I don't have a true cycle to break, but I want to avoid working so much that I miss my children's milestones. I say this after a grueling day of travel---but I'm back home after a day of flying---1,500 miles round trip. My dad impressed upon me the regret he feels for being gone so often during my childhood. He traveled so often. "Cats in the Cradle" is his story. He was a great provider for our family, but he traveled to the ends of the Earth to bring home the bacon. His efforts allowed me to live in a comfortable world with lots of opportunity, but Dad's travel left me vulnerable.
A twisted person sensed this and did what he could to take advantage of me. He complimented me. He made me feel more special than the others. Oh i was special...
I don't blame Dad because I became a CSA victim, but perhaps I would have responded differently if he didn't travel so much. Maybe. Maybe not.
I am breaking the chain by being more present in my childrens' lives. I turn down ephemeral opportunity for more lasting dividends. In the process, I want my kids to see me as a the dad who instills confidence. I want them to have the ability to withstand attempts to take advantage of them. I want them to trust their instincts and not walk, but run when their 6th sense tells them to. That gift is priceless---and one my dad taught me---even if it was after I had kids of my own. He still taught me the lesson. Go dad. It's ok. You did a great job raising your son.
Same here, my father was great and supportive but not enough present (if present at all sometimes) in my life.
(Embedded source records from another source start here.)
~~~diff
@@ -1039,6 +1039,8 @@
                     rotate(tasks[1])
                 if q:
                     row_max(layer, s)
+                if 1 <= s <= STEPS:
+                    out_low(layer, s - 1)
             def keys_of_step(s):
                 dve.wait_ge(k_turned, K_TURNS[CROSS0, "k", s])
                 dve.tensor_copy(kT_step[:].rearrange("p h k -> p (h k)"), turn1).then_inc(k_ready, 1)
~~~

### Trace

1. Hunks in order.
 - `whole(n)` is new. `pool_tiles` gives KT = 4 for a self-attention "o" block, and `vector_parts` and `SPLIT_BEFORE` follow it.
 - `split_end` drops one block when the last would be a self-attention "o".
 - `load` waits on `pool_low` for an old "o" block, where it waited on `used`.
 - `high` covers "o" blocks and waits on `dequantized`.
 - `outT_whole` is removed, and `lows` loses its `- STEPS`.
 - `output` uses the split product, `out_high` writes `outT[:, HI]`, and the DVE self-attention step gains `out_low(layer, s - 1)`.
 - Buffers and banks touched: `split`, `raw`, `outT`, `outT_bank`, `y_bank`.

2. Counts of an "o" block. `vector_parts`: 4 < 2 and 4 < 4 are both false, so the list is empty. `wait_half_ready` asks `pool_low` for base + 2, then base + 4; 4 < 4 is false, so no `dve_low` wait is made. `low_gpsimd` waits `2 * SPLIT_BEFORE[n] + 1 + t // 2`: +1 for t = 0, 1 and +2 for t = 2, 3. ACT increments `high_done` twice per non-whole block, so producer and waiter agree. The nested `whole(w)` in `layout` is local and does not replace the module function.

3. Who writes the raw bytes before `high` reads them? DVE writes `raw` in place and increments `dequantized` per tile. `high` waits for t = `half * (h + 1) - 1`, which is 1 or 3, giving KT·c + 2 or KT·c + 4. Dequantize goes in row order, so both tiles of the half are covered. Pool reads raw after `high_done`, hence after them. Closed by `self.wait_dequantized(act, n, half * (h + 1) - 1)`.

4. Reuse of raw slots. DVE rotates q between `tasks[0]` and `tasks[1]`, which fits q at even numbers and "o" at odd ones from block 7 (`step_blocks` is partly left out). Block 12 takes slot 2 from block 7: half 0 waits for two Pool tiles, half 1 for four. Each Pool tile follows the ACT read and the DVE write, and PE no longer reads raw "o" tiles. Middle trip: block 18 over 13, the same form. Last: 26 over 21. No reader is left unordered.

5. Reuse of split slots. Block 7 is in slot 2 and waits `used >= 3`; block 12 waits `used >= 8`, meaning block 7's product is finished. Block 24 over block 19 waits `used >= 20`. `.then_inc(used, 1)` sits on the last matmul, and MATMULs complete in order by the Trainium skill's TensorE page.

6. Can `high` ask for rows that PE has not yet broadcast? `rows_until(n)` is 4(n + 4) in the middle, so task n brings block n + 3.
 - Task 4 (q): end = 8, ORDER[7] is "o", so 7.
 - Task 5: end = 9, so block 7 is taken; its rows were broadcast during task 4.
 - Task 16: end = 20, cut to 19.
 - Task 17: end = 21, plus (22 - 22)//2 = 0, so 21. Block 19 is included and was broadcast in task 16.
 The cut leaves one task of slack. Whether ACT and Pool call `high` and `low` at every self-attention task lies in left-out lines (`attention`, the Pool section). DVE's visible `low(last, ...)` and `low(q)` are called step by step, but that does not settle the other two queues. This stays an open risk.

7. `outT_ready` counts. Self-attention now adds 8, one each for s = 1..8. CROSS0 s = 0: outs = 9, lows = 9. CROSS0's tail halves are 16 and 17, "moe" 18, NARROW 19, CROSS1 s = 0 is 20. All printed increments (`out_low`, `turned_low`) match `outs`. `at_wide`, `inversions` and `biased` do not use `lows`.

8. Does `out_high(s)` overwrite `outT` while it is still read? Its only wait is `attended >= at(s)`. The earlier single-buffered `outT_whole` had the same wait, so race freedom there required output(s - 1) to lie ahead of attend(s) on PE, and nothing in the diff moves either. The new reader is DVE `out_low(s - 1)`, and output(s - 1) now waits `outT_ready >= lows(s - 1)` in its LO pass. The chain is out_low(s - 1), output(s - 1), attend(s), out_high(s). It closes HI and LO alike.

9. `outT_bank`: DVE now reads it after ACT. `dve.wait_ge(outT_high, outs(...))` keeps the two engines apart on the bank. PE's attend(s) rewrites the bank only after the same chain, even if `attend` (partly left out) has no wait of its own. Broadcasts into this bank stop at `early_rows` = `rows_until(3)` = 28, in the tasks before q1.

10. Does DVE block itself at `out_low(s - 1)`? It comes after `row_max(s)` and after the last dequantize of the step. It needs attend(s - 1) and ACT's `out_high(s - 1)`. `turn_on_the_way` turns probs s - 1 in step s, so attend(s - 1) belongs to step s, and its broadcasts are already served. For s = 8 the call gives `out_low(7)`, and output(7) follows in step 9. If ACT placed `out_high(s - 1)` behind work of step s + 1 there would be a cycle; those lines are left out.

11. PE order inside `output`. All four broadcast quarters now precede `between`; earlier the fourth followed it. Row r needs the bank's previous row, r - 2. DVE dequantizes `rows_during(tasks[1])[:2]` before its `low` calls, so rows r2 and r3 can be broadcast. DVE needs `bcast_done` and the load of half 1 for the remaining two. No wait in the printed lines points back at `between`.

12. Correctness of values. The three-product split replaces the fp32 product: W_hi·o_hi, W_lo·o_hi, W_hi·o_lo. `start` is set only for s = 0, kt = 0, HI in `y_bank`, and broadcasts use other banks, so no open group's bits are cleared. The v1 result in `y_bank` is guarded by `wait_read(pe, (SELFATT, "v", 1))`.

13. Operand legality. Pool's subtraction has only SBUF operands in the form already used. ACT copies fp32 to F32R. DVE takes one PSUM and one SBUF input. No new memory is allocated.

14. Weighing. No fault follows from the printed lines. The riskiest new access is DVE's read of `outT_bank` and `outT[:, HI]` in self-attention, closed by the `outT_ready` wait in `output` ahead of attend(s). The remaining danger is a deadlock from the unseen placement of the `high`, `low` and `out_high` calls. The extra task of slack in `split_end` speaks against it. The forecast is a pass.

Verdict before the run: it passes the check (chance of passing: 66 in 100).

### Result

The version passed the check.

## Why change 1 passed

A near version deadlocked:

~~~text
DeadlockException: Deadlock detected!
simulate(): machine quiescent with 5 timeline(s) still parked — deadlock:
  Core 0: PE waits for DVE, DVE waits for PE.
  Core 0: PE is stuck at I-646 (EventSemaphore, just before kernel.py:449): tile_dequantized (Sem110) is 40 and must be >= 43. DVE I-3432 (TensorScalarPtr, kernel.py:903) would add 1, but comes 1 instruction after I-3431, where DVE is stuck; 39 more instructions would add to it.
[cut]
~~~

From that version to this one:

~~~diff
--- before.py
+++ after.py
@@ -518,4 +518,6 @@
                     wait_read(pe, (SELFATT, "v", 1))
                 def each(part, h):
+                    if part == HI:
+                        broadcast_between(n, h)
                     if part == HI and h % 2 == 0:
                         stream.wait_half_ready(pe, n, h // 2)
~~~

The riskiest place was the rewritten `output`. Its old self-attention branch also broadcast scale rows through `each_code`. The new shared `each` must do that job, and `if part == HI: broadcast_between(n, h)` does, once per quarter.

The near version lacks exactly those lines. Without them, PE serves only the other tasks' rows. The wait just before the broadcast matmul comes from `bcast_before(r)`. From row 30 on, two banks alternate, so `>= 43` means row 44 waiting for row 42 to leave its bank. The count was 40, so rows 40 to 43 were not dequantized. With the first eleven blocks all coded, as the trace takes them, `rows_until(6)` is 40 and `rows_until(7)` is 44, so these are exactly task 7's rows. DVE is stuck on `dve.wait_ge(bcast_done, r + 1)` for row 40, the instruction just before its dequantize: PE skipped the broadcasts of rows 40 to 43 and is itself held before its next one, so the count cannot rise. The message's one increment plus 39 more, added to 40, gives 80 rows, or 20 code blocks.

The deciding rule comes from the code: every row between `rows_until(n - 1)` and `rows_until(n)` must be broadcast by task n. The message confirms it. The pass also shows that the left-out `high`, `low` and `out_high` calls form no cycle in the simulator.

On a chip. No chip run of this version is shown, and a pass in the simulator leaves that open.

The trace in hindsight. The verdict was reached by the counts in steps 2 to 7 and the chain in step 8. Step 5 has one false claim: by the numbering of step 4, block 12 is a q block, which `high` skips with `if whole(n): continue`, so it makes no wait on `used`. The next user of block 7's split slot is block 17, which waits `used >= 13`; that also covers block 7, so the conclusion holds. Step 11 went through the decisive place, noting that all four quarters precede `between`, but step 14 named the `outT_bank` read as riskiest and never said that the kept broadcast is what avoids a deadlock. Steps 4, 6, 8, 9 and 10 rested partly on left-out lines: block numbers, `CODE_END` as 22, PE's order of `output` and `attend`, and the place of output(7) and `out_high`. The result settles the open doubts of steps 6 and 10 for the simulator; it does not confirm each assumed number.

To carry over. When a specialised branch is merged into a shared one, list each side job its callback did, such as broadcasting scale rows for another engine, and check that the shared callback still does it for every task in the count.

I was shocked when I visited my home from college and when I've seen my dad playing with small nephew wrestling on the floor. In some way I was in shock as I never seen him playing with me and my brother like that. He remarried after my mother died and I guess started some sort of "new life" which included playing with this cute nephew from my step mother's side.
The biggest shock that I felt was when we were discussing my and my bro's further education after we were finishing primary school. My father said that would be better for us to finish some apprenticeship, which means shorter high school and no college. I understood his position as he didn't like to work for others and in some administration where he was but at other hand I loved education so much. My parents never have had to do anything related to my school and me and my brother were always among top students. It has been implied that we will at least try to finish some college. I felt like
he never seen me in real light and like I grown in some shadow world unseen.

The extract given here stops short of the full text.